更新: 2025-01-1514分で読める2026年1月確認済み

ガソリンスタンド跡地の汚染リスク

ガソリンスタンド跡地は、全国で最も土壌汚染が発見されやすい業種の一つです。経済産業省の調査によると、廃業したガソリンスタンドの約60%で何らかの土壌汚染が確認されており、特に1980年代以前に設置された地下タンクでは、経年劣化による漏洩リスクが極めて高くなっています。

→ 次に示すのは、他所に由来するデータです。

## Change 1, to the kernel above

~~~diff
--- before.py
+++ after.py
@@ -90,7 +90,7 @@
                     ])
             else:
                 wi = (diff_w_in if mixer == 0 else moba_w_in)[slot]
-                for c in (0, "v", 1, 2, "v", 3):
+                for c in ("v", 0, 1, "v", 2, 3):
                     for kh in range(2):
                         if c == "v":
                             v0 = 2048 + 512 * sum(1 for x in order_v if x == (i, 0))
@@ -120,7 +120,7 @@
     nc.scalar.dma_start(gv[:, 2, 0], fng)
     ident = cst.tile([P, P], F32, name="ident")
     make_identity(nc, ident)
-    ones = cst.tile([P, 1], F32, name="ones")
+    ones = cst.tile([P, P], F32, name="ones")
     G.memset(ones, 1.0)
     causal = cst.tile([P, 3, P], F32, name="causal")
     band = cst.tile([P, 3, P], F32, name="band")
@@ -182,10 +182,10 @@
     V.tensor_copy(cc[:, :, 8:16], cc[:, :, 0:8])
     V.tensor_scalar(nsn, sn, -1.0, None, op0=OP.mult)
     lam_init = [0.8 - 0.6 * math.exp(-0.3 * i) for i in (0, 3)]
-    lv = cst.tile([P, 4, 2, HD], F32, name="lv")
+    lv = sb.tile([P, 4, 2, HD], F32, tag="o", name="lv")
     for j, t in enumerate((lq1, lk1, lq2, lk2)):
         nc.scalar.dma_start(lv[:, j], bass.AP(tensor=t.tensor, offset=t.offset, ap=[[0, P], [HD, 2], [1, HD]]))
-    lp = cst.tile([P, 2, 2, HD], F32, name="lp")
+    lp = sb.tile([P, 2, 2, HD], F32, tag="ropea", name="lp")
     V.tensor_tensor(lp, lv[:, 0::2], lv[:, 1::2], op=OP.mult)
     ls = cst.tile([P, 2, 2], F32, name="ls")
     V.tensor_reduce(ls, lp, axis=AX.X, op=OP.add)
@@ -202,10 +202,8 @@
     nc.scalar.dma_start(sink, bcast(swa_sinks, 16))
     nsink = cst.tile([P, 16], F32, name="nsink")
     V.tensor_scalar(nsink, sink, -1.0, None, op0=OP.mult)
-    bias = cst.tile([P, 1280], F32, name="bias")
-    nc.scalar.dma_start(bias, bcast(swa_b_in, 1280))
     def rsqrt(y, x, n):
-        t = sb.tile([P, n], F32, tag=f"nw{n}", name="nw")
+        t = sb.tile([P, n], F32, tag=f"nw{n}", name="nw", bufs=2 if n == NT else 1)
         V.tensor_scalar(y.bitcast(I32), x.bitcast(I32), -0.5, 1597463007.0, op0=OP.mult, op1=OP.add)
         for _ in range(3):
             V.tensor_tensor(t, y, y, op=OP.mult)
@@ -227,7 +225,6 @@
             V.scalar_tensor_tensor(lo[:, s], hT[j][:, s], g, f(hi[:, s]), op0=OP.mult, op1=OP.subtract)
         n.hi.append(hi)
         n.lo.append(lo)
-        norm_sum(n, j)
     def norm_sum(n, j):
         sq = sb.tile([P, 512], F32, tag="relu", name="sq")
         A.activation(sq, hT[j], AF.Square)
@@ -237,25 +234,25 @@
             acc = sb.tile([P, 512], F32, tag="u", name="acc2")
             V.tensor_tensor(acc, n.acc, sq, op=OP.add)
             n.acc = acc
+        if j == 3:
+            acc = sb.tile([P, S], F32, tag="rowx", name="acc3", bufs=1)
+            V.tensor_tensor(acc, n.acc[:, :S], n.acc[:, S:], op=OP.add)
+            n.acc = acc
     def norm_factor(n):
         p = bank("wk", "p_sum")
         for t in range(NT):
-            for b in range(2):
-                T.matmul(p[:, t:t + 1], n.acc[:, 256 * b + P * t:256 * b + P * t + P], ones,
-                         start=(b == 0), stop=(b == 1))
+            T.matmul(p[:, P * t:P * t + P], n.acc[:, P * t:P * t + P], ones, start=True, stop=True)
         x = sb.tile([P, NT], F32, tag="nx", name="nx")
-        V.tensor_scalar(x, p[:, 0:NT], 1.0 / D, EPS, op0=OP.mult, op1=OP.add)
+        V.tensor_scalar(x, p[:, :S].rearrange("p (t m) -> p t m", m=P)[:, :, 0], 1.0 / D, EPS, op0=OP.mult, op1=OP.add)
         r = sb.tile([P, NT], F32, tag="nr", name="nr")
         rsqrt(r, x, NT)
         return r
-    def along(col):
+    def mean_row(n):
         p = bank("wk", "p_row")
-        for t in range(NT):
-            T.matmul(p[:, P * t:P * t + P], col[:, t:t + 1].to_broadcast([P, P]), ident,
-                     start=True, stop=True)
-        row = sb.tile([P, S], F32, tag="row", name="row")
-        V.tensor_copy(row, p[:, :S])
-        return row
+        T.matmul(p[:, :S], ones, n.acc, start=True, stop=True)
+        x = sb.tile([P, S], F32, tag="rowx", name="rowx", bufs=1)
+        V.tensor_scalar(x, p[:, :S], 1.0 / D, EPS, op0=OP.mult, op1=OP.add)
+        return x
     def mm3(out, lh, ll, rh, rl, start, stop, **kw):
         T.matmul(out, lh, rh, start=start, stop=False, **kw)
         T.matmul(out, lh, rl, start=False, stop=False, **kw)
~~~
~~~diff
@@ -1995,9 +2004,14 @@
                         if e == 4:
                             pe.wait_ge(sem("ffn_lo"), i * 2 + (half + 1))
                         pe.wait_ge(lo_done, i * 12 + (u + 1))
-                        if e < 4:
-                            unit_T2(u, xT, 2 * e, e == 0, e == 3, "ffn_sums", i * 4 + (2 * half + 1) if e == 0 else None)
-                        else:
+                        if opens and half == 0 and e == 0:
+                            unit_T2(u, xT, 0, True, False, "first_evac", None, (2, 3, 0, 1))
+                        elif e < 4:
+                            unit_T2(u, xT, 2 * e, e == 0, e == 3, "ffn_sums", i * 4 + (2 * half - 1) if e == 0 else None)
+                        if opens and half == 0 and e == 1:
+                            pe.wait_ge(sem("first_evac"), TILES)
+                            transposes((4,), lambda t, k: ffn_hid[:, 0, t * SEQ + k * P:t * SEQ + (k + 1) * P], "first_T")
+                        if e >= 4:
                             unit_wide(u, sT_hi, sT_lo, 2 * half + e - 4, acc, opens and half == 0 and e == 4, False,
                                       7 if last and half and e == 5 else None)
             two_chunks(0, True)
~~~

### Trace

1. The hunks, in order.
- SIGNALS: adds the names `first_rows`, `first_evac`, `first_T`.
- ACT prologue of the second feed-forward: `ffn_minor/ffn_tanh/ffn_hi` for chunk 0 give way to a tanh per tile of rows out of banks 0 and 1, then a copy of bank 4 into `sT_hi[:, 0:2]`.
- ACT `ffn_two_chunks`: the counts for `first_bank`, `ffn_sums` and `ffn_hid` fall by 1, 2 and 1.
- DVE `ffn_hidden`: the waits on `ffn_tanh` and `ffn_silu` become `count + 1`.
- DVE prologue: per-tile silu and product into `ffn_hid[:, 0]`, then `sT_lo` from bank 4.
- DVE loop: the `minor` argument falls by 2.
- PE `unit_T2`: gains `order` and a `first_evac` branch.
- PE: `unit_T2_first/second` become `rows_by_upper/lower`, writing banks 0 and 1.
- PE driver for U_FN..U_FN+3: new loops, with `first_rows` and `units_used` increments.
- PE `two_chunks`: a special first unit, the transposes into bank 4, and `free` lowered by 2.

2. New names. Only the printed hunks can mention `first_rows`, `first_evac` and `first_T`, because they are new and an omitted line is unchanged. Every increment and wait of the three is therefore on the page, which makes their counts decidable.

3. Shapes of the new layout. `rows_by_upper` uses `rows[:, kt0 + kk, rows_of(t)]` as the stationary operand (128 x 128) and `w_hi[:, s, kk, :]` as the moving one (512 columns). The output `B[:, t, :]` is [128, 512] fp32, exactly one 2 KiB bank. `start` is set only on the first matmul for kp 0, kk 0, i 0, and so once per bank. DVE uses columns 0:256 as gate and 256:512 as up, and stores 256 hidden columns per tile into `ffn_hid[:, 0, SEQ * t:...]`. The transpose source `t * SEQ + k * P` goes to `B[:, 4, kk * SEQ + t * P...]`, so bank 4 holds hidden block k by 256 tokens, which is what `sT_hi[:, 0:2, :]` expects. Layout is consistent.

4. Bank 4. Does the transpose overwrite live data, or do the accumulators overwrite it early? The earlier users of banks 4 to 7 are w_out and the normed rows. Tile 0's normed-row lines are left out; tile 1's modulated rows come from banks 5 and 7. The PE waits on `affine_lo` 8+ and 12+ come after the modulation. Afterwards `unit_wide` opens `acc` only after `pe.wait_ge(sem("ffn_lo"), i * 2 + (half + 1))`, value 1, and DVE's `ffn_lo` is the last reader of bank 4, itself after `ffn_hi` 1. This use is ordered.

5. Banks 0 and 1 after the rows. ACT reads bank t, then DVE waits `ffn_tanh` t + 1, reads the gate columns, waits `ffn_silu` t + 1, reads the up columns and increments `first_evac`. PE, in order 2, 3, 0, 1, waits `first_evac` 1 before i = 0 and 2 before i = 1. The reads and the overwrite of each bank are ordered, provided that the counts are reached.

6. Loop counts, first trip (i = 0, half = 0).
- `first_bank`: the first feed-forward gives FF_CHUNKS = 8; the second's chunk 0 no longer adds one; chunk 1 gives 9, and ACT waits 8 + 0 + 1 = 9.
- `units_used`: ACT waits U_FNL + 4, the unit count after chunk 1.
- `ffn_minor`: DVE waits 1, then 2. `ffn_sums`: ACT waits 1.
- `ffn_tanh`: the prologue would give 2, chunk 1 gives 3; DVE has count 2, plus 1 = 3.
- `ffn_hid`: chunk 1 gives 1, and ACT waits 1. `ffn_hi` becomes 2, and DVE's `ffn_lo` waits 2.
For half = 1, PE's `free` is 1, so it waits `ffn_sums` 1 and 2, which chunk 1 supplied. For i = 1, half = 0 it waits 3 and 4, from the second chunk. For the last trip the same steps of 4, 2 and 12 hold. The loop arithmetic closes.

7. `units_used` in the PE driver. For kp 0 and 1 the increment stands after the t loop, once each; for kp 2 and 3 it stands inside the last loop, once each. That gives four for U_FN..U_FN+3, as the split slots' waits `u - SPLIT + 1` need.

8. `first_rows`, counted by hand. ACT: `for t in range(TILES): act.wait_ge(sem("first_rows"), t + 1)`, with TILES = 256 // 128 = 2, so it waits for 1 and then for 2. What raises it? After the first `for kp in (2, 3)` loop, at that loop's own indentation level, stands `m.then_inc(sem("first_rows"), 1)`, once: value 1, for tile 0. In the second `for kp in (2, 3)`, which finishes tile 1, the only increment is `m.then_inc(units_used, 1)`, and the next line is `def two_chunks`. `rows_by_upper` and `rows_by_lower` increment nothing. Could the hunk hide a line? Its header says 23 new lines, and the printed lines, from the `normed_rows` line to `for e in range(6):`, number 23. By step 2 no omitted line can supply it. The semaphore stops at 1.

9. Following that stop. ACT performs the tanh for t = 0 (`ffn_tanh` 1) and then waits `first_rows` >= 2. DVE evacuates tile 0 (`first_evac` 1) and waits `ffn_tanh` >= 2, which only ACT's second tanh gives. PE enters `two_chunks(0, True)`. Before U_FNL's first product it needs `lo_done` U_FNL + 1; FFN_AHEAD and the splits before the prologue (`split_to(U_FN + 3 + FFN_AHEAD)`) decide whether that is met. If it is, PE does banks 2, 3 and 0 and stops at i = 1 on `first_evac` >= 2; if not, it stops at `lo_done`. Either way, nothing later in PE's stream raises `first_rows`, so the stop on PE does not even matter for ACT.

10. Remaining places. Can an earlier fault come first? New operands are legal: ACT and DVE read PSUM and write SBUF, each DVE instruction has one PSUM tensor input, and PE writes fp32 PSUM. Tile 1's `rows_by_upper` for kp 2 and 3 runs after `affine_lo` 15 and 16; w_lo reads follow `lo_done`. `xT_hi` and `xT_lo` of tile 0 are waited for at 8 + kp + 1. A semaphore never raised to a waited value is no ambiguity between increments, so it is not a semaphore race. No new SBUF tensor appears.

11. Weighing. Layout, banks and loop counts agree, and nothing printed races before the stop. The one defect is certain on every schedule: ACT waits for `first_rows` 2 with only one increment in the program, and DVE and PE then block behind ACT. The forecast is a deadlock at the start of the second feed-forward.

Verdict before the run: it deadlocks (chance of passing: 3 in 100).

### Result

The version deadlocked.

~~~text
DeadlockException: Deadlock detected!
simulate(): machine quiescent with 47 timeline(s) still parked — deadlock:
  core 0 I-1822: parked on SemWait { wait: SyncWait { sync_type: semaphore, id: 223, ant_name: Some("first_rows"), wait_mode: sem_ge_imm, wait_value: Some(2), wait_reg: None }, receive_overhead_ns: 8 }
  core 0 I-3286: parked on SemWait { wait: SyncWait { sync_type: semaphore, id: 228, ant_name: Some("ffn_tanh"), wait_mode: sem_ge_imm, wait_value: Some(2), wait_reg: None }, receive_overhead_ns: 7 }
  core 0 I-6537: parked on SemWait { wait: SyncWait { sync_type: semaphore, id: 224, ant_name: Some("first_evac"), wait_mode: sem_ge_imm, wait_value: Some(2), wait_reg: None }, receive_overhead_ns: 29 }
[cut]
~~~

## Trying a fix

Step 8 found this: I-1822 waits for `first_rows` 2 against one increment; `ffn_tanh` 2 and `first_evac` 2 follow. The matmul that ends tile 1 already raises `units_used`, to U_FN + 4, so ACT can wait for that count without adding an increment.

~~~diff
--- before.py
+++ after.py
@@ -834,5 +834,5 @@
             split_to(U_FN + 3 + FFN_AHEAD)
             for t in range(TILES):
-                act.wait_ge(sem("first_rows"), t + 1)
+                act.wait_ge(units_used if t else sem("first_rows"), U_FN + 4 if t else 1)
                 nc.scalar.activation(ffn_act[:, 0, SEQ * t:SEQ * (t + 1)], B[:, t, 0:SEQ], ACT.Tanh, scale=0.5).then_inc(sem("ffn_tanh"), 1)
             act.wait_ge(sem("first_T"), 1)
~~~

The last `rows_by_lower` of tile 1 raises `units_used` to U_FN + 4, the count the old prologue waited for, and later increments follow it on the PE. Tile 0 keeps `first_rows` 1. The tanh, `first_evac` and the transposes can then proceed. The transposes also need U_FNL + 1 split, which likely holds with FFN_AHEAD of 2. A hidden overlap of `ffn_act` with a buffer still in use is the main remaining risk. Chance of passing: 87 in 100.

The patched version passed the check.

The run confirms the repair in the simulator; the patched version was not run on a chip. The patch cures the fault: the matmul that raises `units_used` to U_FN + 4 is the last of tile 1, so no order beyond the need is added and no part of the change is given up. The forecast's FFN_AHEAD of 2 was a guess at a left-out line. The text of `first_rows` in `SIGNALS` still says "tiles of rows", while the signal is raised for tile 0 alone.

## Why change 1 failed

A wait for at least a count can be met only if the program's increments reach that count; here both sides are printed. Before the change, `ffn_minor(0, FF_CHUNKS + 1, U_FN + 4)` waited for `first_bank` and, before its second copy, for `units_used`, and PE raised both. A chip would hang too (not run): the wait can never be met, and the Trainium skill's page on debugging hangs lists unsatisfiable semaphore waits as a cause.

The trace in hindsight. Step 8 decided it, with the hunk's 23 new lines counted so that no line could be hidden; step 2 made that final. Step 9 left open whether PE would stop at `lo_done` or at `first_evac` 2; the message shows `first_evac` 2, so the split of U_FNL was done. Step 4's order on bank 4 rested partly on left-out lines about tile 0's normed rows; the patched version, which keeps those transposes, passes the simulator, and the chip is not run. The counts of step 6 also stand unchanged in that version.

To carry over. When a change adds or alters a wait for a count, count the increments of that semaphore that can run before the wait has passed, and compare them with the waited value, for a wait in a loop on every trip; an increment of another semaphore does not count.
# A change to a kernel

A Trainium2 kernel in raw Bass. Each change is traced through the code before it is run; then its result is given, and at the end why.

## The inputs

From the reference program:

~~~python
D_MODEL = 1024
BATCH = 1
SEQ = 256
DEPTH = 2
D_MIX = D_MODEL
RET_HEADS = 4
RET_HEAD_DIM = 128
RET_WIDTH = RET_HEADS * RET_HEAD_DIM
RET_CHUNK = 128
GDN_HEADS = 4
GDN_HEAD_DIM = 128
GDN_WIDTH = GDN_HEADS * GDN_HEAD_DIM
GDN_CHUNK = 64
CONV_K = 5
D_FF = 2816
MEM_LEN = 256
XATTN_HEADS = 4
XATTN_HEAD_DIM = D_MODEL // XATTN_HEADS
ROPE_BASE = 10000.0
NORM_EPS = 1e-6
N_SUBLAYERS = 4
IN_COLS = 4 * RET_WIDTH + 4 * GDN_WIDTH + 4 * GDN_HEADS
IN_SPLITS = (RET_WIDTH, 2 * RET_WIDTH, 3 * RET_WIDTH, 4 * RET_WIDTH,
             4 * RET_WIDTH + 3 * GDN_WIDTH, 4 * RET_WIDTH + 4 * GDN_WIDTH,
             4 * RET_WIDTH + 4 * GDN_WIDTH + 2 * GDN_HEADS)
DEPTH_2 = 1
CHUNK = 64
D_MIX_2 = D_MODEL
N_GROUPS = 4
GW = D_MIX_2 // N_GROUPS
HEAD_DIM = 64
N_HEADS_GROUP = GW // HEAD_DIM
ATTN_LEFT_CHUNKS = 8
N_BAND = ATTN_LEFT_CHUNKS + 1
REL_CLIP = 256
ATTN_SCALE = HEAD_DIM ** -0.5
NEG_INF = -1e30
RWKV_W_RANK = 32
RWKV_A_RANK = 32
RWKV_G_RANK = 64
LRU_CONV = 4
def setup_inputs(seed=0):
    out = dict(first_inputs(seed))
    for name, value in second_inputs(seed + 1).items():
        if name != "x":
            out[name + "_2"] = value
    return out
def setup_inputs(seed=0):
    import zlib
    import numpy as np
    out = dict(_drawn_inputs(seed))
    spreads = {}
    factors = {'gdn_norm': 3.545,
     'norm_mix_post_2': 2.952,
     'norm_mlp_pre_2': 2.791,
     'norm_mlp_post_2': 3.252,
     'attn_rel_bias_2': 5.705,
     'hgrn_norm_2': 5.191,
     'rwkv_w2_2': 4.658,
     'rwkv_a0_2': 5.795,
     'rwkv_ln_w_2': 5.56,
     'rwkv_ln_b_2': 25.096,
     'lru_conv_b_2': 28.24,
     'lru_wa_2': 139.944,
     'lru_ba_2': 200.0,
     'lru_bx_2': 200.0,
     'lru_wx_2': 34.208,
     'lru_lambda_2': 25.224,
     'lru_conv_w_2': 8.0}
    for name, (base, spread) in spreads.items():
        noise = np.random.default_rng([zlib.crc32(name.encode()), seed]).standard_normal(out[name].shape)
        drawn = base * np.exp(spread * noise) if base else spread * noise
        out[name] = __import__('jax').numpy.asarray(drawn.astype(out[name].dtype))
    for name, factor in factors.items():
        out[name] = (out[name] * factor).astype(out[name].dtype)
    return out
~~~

地下タンクからの漏洩により、石油系物質が土壌に浸透し、さらに地下水汚染へと拡大するケースが多数報告されています。汚染が発見されないまま放置されると、近隣の井戸水や地下水にも影響を及ぼし、広範囲な環境問題に発展する可能性があります。

ガソリンスタンドで発生する汚染の特徴

地下タンクからの漏洩メカニズム

ガソリンスタンドの地下タンクは、通常、地下3〜5メートルに埋設されています。タンク本体の腐食、配管の接続部の劣化、地震による損傷などが原因で、燃料が土壌中に漏れ出します。

特に問題となるのは以下のポイントです:

  • FRP二重殻タンク以前の単層タンク:1987年の消防法改正以前に設置された鋼製単層タンクは、腐食による漏洩リスクが非常に高い
  • 配管の接続部:タンク本体よりも配管や継手部分から漏洩するケースが多い
  • 計量孔周辺:給油時の漏洩が長年蓄積し、高濃度汚染となっている場合がある
  • 廃油タンク:使用済みオイルを保管するタンクからの漏洩も多い

汚染の拡散特性

ガソリンや軽油はLNAPL(軽質非水溶性液体)に分類され、以下の特性を持ちます:

  • 地下水面に浮遊:水よりも軽いため、地下水面上に油層を形成
  • 揮発性が高い:ベンゼンなどの揮発性成分が土壌ガスとして拡散
  • 溶解性:一部成分が地下水に溶け込み、広範囲に拡散
  • 吸着性:土壌粒子に吸着し、長期間残留

主な汚染物質と健康リスク

1. ベンゼン(土壌汚染対策法の規制対象)

基準値:地下水で0.01mg/L以下、土壌溶出量で0.01mg/L以下

ガソリンに0.5〜2%程度含まれる芳香族炭化水素で、発がん性が確認されている第一種特定有害物質です。長期暴露により、白血病などの血液疾患を引き起こす可能性があります。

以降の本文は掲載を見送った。